By Matt Lawson
Last week I was sick with an unfortunately lingering cold. It just so happened that I’d stocked up on clearance-priced generic cold medicine the weekend before, so at least I was armed. I hadn’t had Alka Seltzer-type cold medicine since college. It’s cheap and it works as long as you keep taking it every three hours. I know I’ve alluded to the illnesses of college life before, but now that the fall semester’s in full sway and cold and flu season’s coming up, I’d like to brief the new class of college freshmen on what to expect.

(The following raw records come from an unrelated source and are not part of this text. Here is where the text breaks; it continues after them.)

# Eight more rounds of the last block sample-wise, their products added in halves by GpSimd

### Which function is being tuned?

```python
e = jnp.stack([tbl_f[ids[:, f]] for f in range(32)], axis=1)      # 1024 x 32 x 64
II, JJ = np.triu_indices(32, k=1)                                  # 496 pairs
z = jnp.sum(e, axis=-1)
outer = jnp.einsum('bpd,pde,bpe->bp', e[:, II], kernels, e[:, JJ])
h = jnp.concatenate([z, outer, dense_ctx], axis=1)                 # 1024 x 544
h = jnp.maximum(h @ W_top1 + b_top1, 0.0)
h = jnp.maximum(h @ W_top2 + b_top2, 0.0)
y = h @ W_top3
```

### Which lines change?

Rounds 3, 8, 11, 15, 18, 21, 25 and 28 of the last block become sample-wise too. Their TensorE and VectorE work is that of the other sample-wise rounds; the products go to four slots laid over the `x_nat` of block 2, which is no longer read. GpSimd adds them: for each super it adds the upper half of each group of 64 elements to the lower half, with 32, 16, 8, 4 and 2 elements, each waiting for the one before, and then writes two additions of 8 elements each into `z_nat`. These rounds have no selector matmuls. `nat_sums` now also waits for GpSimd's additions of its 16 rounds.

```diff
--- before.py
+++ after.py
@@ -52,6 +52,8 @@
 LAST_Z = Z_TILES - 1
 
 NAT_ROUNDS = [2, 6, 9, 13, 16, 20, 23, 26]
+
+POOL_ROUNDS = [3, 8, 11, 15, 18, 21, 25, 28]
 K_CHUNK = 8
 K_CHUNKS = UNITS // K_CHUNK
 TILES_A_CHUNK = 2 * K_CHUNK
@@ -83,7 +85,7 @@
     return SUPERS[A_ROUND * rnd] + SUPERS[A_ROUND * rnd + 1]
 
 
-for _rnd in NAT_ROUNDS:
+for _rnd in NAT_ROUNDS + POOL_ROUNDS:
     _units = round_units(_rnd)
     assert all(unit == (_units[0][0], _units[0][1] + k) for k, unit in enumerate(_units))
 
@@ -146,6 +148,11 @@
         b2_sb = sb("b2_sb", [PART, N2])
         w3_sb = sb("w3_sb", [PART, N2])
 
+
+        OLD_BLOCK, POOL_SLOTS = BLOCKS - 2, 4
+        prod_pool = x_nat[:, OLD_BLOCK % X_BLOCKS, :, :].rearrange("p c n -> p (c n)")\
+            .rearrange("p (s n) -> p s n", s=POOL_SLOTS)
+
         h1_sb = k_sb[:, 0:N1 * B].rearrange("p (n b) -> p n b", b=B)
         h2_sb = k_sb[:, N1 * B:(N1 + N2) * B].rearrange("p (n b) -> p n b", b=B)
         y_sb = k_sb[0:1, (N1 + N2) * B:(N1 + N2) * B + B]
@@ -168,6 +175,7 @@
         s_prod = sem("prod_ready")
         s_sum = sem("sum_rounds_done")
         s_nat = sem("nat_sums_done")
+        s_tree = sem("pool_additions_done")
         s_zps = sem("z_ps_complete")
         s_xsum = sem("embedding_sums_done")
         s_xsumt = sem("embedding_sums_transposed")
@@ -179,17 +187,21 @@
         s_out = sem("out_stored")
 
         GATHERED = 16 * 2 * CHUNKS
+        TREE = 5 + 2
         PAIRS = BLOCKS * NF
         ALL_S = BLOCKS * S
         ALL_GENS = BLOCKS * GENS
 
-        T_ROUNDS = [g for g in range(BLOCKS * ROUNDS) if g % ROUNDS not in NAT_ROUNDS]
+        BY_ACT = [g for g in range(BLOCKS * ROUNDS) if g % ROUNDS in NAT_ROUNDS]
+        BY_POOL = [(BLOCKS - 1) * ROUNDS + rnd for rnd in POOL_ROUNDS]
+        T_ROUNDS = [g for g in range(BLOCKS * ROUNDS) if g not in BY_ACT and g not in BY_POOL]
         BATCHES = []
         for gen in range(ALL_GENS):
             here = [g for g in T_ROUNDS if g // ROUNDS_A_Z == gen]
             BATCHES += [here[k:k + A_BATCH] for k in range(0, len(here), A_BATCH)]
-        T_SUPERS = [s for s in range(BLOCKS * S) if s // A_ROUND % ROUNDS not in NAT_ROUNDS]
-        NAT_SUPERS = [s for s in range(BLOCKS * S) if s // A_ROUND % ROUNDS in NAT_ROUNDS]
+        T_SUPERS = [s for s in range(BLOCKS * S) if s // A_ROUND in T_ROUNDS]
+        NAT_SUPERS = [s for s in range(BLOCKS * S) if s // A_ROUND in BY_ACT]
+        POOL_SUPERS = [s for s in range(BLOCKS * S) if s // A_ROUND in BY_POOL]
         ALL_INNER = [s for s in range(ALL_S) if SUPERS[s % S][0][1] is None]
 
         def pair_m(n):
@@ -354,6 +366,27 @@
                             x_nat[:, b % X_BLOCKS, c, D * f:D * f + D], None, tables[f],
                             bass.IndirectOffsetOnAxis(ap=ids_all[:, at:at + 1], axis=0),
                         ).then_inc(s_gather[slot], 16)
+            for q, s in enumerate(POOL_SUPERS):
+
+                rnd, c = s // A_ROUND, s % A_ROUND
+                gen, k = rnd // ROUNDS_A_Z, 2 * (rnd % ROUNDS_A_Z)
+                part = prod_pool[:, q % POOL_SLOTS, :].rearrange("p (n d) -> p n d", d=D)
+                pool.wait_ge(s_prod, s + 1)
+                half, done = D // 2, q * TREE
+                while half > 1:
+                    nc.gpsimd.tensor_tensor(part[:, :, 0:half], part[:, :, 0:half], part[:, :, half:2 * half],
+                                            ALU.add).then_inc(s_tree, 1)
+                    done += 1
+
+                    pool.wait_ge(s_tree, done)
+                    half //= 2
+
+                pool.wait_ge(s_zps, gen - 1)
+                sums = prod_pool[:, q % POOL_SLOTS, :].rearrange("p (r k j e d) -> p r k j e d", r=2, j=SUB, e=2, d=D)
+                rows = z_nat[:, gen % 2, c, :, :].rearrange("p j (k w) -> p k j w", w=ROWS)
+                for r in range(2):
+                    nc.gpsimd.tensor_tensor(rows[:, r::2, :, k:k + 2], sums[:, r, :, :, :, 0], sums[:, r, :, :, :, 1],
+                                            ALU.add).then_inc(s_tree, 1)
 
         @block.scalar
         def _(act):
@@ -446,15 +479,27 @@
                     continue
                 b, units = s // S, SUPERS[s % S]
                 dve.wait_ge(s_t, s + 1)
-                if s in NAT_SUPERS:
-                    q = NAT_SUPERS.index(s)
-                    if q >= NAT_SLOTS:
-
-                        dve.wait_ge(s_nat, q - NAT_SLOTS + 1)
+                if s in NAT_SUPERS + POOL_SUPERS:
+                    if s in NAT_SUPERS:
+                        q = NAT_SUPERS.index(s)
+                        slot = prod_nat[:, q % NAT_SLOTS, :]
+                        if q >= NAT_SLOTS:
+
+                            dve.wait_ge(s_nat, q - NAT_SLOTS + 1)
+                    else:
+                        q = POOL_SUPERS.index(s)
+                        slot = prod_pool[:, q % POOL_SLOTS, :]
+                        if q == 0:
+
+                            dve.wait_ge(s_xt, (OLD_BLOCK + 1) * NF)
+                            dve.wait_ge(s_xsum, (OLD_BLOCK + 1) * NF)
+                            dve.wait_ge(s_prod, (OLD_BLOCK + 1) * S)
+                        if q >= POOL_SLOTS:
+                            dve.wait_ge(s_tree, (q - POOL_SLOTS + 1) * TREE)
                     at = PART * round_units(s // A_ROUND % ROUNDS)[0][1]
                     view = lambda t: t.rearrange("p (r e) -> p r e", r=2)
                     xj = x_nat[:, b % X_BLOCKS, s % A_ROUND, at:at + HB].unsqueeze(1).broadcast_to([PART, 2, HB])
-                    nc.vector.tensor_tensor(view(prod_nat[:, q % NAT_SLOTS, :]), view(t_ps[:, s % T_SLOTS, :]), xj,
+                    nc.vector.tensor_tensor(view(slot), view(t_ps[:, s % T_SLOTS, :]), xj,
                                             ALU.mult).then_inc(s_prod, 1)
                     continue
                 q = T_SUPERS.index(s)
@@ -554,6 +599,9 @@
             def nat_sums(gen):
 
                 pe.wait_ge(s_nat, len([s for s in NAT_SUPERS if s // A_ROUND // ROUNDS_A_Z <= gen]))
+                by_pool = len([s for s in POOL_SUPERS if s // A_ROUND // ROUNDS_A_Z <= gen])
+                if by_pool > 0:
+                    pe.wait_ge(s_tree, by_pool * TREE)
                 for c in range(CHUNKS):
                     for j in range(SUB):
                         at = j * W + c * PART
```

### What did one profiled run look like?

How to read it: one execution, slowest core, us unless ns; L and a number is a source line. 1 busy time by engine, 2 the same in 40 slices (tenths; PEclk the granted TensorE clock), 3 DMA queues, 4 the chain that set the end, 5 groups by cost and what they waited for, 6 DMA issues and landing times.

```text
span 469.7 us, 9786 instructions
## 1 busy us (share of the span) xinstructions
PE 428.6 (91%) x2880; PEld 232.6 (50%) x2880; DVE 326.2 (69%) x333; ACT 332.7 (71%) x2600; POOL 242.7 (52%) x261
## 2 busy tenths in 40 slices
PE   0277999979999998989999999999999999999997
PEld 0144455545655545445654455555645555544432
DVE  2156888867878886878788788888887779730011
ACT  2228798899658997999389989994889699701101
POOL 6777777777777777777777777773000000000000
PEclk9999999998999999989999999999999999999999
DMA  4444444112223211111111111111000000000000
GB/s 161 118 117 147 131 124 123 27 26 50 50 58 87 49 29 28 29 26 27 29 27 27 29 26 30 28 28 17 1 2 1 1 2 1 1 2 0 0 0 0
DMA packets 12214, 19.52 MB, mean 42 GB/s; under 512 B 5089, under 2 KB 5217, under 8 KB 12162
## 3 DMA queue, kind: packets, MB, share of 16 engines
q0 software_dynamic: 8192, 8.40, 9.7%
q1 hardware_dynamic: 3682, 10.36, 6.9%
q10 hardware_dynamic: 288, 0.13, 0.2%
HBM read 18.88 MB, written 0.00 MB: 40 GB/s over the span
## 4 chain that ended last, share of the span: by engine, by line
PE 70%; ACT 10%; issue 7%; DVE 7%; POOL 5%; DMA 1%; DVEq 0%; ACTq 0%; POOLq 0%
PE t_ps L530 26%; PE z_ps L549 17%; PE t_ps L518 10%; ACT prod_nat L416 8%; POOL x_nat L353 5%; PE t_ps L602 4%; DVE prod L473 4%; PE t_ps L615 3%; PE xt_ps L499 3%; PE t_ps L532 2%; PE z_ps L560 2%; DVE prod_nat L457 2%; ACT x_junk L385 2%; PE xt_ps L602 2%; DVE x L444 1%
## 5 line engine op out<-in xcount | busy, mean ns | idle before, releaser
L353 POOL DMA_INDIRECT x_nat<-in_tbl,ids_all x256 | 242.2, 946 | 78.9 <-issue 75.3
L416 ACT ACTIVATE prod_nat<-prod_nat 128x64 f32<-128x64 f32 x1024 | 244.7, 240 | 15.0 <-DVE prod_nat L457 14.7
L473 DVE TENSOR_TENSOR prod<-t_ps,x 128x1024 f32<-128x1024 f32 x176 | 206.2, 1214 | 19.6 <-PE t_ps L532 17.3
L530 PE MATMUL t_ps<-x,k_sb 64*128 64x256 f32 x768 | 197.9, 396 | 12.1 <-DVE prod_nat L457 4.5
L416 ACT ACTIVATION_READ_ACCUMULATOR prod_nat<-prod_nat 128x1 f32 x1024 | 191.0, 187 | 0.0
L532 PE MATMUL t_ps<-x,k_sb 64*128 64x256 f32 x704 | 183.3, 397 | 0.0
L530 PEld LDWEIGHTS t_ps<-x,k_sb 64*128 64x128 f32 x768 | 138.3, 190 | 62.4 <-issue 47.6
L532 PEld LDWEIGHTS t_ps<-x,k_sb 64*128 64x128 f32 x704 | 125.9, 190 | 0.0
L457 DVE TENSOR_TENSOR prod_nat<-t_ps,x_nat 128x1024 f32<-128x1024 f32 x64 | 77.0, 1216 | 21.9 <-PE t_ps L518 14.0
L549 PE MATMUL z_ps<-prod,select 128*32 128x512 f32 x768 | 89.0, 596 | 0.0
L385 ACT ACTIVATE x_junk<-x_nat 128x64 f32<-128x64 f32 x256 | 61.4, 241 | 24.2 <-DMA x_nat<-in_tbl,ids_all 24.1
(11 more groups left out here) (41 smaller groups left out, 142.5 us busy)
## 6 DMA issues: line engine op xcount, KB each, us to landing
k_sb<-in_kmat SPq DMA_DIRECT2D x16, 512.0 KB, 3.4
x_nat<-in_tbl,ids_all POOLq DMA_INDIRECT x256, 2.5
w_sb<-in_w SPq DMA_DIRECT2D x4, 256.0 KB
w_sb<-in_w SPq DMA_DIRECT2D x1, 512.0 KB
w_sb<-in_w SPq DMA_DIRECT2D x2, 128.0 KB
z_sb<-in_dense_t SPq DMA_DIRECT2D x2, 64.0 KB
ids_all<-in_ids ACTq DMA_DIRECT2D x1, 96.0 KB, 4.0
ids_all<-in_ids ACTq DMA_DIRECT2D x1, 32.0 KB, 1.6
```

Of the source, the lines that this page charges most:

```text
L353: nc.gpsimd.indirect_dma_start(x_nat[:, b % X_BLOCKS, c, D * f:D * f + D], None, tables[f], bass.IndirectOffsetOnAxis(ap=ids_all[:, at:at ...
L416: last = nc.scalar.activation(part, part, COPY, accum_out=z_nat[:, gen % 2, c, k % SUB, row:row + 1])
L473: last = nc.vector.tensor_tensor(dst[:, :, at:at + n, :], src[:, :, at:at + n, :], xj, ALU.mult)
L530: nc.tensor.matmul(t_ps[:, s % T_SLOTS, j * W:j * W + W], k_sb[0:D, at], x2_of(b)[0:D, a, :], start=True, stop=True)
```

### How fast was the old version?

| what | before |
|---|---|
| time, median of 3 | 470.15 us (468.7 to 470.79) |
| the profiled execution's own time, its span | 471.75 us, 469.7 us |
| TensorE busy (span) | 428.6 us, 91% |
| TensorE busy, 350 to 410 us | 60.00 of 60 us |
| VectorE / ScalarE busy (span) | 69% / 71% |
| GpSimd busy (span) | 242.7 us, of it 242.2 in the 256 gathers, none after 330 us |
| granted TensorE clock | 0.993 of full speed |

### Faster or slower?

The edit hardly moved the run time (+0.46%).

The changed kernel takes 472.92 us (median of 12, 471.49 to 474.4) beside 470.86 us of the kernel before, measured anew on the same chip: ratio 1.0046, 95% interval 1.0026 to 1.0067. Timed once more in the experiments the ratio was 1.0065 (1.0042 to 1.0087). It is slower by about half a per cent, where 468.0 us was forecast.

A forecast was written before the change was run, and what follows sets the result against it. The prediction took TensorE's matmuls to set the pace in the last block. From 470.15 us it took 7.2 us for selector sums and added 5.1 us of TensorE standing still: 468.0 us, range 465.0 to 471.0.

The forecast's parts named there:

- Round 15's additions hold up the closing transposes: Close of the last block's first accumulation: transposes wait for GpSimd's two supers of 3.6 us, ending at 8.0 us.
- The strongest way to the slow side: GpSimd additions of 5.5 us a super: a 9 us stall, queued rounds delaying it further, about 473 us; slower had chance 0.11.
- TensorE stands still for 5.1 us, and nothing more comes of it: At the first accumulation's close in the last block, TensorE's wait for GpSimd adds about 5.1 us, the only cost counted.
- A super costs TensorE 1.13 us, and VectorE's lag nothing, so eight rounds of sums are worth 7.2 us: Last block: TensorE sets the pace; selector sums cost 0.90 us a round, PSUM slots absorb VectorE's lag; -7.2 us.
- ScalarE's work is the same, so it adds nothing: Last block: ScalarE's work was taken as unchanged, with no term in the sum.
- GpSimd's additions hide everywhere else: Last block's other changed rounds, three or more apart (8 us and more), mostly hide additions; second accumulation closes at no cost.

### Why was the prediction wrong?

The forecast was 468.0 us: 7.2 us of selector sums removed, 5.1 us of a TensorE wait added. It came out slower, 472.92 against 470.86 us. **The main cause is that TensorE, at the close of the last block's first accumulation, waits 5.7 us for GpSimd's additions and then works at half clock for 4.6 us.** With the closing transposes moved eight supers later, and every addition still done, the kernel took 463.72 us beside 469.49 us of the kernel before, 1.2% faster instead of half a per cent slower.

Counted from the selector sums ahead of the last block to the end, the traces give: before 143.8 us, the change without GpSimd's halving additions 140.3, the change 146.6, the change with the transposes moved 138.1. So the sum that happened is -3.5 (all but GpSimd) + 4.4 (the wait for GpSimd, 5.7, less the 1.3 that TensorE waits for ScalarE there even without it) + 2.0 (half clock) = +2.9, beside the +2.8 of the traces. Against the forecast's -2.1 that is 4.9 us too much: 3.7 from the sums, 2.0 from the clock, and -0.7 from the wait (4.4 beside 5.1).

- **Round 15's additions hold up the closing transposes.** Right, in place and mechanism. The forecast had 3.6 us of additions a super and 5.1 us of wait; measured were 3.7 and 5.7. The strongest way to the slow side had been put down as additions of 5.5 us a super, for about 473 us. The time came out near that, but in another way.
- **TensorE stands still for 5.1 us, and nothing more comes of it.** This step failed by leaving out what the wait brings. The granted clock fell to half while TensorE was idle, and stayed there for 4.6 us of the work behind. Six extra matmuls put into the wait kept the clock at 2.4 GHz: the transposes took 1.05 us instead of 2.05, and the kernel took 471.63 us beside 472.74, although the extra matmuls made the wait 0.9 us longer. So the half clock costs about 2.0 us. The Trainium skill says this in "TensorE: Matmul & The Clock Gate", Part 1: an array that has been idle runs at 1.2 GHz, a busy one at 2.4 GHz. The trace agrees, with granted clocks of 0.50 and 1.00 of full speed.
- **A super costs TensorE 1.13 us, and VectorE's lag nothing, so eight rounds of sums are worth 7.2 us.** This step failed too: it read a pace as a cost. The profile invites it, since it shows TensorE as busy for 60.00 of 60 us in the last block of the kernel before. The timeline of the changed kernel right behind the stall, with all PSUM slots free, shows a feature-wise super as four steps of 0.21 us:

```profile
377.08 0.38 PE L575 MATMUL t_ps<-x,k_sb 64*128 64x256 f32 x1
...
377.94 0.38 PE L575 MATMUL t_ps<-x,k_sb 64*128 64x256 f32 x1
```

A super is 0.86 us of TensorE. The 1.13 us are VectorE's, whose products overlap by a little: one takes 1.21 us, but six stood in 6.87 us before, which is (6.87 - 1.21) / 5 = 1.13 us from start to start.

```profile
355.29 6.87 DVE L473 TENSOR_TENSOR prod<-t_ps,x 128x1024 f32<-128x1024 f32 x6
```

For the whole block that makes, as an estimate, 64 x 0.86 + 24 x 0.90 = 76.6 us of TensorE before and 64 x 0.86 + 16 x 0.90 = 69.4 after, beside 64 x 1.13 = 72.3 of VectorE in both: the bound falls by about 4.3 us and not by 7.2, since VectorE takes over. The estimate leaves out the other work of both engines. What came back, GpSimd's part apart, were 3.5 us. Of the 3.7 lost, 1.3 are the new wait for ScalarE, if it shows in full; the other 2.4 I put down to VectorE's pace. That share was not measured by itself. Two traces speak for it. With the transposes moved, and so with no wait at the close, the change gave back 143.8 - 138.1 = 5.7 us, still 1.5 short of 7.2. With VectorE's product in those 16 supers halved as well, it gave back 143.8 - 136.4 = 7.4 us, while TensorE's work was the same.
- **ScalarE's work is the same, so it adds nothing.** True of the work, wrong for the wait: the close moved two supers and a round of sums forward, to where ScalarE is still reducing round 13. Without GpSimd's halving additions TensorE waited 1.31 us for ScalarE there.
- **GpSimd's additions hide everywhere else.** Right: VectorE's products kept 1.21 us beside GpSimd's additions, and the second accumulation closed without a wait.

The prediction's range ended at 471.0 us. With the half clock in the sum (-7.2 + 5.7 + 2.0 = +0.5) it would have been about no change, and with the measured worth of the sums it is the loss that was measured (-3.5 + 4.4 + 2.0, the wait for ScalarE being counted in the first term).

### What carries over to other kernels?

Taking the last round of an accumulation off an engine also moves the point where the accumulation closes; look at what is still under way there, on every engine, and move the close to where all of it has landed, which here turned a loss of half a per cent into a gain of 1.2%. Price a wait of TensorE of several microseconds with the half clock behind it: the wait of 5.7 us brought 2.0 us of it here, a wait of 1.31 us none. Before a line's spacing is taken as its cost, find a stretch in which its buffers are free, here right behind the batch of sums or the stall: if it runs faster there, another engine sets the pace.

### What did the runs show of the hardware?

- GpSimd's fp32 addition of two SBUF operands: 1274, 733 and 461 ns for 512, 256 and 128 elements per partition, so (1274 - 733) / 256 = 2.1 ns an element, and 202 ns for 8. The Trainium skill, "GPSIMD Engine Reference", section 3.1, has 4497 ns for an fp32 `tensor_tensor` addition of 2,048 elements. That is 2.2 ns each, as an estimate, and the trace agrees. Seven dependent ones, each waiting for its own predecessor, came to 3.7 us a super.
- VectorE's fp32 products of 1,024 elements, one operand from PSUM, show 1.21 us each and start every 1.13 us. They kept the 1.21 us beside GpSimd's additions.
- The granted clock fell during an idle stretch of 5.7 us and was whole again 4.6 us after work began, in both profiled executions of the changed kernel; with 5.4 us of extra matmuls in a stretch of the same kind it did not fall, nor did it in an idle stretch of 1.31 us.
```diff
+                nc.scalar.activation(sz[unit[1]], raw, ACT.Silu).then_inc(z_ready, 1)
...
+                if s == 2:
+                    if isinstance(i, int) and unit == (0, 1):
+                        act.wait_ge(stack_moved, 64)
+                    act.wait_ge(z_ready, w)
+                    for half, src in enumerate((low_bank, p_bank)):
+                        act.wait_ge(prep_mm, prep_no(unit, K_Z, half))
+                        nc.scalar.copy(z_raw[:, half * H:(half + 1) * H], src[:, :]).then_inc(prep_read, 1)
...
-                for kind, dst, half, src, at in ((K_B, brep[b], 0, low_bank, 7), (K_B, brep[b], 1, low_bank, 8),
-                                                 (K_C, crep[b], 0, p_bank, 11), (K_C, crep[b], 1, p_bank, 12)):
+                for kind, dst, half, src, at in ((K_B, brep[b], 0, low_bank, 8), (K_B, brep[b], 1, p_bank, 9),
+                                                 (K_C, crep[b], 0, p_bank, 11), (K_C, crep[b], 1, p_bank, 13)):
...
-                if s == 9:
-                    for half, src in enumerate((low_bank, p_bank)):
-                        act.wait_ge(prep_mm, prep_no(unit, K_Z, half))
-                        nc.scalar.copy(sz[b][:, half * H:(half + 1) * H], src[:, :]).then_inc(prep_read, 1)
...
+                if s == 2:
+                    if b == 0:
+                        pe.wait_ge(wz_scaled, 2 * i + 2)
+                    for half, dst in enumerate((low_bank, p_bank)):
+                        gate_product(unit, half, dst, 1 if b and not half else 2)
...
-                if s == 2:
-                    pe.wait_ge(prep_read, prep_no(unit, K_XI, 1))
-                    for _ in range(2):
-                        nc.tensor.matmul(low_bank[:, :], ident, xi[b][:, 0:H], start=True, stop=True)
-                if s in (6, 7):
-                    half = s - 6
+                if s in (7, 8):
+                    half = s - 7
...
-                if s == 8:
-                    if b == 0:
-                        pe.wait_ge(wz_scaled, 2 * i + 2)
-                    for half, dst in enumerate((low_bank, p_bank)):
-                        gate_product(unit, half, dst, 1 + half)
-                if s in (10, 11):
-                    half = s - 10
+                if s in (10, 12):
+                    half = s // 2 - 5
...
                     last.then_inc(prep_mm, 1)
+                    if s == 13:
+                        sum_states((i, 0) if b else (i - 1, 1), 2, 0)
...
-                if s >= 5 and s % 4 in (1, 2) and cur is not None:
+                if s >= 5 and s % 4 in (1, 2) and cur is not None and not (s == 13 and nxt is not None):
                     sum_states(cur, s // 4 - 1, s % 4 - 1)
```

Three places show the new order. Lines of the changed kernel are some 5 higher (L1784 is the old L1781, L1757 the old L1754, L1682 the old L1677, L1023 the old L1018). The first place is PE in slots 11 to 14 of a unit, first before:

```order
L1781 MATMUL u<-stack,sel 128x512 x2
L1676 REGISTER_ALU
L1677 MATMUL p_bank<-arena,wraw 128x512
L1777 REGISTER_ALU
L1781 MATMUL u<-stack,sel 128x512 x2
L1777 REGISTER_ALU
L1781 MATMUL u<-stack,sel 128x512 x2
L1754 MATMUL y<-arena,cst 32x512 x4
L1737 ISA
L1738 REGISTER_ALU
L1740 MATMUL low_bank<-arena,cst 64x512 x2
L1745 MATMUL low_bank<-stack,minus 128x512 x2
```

Back when you were wide-eyed high school graduates eagerly waiting the excitement of collegiate life, you were probably warned about meningitis and its tendency to spread in college dorms. You may have been vaccinated for it. Good for you. Now you’ve got that one out of the way, your body is open to all of the other dorm-bred contagions. You may think to yourself, “But my dorm’s not dirty.” Let’s assume that the building’s staff does its best to keep clean. I don’t doubt that colleges do their part to keep the dorms as disease-free as possible. They want parents to know that their little ones are getting the most for their money.
However, there’s only so much that the staff can do. They can’t make your roommate shower regularly. They won’t go through your mini-fridge and throw away the fuzzy black spaghetti you’ve forgotten about. They could crank the thermostat down so you don’t go from hypothermic outdoor temperatures to the raging sub-Saharan heat indoors, but that doesn’t create the problems so much as it just doesn’t help them. Besides, you learn to live in extreme temperatures pretty easily. It’s when you go home for winter break and find yourself yelling to your parents that their 70-degree house is inhospitable that it really becomes a problem.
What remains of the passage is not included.